BEGIN Supplied records

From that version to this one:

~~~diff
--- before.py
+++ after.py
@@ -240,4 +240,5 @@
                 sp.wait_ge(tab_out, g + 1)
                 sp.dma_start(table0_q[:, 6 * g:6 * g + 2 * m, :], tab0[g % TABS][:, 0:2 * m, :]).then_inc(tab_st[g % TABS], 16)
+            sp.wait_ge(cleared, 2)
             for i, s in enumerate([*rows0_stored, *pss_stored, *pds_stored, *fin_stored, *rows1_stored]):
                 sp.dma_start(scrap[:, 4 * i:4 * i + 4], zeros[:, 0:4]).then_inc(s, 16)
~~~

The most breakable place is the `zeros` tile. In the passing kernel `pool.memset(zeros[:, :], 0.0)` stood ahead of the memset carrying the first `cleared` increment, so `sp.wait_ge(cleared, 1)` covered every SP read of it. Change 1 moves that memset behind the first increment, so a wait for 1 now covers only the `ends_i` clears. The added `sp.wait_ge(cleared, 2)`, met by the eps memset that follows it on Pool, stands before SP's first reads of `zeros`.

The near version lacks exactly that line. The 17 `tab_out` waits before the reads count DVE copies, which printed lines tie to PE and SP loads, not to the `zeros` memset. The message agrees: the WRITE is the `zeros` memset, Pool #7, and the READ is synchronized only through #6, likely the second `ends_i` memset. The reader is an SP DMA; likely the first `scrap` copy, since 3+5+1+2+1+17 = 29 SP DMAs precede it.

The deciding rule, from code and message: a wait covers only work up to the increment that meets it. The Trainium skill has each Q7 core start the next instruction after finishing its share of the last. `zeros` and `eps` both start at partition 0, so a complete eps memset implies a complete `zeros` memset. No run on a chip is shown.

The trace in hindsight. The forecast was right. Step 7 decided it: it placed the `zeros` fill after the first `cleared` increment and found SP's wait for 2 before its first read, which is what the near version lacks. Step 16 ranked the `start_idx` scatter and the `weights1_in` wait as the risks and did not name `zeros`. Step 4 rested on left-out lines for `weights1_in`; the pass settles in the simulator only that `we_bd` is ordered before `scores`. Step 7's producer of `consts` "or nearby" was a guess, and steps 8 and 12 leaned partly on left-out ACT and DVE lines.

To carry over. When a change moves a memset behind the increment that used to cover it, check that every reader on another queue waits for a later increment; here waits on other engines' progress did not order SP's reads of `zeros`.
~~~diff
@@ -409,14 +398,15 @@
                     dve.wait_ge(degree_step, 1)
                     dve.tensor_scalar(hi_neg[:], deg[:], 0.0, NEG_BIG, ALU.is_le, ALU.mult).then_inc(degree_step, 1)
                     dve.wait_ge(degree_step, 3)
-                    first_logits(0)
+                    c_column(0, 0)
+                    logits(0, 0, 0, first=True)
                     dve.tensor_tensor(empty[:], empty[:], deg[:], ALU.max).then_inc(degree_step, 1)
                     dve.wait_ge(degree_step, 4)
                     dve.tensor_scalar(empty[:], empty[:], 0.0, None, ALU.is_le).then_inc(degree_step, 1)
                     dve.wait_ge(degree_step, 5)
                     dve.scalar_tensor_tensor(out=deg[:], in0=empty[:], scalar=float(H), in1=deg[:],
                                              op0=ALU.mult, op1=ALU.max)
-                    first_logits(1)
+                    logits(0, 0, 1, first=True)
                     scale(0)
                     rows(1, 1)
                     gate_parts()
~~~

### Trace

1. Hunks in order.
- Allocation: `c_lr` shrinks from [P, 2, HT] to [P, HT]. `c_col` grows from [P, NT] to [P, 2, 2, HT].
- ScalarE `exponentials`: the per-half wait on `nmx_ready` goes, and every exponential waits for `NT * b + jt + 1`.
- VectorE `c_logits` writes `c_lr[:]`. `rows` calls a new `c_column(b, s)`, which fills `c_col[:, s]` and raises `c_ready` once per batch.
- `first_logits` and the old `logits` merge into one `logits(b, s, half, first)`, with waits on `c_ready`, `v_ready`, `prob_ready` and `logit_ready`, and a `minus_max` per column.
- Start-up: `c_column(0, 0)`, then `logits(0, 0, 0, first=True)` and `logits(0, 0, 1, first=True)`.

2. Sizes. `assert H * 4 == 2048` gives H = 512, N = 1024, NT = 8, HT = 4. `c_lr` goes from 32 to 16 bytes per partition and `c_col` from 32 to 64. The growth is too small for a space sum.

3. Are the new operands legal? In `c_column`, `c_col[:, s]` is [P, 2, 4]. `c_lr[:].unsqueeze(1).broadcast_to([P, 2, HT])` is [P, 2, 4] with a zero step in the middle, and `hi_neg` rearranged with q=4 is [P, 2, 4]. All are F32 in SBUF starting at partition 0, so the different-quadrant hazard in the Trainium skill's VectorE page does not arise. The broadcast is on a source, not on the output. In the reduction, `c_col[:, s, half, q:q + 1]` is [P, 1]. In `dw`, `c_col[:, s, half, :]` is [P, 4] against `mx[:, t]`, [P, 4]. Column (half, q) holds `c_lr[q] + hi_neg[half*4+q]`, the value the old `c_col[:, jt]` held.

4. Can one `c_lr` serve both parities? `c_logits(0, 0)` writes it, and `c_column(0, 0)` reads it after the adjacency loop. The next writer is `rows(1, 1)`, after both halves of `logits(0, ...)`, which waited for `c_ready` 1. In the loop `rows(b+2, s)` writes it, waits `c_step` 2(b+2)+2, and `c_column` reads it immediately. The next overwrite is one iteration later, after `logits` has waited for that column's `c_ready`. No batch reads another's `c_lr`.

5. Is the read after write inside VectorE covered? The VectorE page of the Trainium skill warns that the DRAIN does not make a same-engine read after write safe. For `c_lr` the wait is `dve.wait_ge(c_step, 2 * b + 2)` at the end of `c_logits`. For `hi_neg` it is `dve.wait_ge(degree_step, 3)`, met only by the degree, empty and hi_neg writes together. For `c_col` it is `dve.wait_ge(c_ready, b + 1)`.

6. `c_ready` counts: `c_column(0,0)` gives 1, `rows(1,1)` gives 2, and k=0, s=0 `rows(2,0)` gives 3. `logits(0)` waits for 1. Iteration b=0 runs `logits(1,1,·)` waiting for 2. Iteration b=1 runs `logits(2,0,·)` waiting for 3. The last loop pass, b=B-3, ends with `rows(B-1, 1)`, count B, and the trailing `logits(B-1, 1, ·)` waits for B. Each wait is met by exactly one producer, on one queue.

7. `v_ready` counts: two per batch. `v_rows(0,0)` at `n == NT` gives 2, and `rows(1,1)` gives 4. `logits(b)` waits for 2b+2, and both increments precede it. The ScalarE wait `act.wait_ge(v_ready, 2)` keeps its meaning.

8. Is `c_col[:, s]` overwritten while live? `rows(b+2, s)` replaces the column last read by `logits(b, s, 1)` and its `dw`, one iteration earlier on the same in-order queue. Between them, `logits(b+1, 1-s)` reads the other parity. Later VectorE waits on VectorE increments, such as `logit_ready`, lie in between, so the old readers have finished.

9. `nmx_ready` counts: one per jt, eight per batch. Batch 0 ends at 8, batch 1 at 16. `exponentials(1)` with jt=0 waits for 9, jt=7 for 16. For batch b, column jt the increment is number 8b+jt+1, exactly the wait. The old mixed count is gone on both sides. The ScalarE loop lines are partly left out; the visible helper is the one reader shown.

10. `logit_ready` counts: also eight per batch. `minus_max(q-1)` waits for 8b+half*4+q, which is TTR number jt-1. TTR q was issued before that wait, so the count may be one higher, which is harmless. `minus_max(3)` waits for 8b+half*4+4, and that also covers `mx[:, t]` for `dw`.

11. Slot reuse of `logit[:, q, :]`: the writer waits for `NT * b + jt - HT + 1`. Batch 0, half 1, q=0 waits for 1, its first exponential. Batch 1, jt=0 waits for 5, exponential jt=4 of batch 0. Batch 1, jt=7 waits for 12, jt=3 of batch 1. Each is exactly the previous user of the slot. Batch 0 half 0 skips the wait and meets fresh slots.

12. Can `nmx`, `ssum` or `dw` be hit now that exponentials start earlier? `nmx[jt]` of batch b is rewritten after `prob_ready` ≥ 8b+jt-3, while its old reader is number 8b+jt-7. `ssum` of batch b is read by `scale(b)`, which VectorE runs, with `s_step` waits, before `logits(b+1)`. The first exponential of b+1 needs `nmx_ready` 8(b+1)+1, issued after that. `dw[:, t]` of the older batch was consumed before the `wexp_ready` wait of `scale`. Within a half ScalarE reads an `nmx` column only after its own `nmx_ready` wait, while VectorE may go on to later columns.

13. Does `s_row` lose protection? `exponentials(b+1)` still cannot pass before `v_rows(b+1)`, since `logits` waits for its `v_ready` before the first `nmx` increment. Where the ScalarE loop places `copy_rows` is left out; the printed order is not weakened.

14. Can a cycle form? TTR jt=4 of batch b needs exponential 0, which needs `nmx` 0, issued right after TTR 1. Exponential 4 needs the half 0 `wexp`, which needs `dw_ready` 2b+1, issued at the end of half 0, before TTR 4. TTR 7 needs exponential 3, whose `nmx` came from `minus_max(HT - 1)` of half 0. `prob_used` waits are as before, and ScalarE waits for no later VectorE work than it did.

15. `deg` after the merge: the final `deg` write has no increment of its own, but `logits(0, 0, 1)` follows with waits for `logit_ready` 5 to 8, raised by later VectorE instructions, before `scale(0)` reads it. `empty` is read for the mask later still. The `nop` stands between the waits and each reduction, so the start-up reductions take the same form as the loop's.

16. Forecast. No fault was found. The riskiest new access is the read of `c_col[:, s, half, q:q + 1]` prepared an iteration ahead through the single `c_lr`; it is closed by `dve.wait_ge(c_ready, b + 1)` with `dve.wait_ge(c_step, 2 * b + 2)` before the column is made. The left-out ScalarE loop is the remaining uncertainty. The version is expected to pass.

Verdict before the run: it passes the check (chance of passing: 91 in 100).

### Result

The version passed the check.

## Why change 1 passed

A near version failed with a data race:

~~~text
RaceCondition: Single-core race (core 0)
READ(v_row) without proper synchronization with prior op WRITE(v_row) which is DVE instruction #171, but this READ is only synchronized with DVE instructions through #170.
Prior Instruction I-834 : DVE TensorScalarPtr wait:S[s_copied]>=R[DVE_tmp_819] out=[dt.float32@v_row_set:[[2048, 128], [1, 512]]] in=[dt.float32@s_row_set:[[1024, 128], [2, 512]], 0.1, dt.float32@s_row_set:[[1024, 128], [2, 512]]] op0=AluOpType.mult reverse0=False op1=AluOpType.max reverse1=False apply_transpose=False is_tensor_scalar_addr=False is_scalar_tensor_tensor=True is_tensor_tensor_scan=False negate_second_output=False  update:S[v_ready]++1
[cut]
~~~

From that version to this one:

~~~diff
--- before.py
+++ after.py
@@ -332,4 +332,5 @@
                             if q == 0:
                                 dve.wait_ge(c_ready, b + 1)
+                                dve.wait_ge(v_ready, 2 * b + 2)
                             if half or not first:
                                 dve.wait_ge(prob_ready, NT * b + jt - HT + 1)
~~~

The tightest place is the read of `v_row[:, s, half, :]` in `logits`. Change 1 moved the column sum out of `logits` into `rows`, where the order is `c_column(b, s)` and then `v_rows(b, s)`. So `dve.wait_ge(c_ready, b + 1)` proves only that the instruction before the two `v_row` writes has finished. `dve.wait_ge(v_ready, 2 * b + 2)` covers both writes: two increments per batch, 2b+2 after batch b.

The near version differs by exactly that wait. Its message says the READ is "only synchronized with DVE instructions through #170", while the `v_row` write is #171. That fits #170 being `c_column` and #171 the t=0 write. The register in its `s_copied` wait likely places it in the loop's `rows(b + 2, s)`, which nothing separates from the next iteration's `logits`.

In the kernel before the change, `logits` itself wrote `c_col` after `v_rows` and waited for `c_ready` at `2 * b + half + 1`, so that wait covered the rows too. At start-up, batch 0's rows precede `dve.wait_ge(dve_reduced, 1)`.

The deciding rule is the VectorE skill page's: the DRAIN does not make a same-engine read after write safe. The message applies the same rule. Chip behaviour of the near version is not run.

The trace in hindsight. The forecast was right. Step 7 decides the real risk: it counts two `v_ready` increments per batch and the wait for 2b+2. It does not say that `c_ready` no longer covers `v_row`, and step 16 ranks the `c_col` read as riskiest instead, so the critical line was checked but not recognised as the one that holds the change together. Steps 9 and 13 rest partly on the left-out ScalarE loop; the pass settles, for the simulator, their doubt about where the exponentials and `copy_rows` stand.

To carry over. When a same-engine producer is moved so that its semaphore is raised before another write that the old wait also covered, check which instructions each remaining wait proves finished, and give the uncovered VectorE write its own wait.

END Supplied records

Out of the data above, give again only the lines starting at the one holding "the per-half wait" and ending at the one holding "a space sum.", unchanged.

[Task solution]:
- ScalarE `exponentials`: the per-half wait on `nmx_ready` goes, and every exponential waits for `NT * b + jt + 1`.
- VectorE `c_logits` writes `c_lr[:]`. `rows` calls a new `c_column(b, s)`, which fills `c_col[:, s]` and raises `c_ready` once per batch.
- `first_logits` and the old `logits` merge into one `logits(b, s, half, first)`, with waits on `c_ready`, `v_ready`, `prob_ready` and `logit_ready`, and a `minus_max` per column.
- Start-up: `c_column(0, 0)`, then `logits(0, 0, 0, first=True)` and `logits(0, 0, 1, first=True)`.

2. Sizes. `assert H * 4 == 2048` gives H = 512, N = 1024, NT = 8, HT = 4. `c_lr` goes from 32 to 16 bytes per partition and `c_col` from 32 to 64. The growth is too small for a space sum.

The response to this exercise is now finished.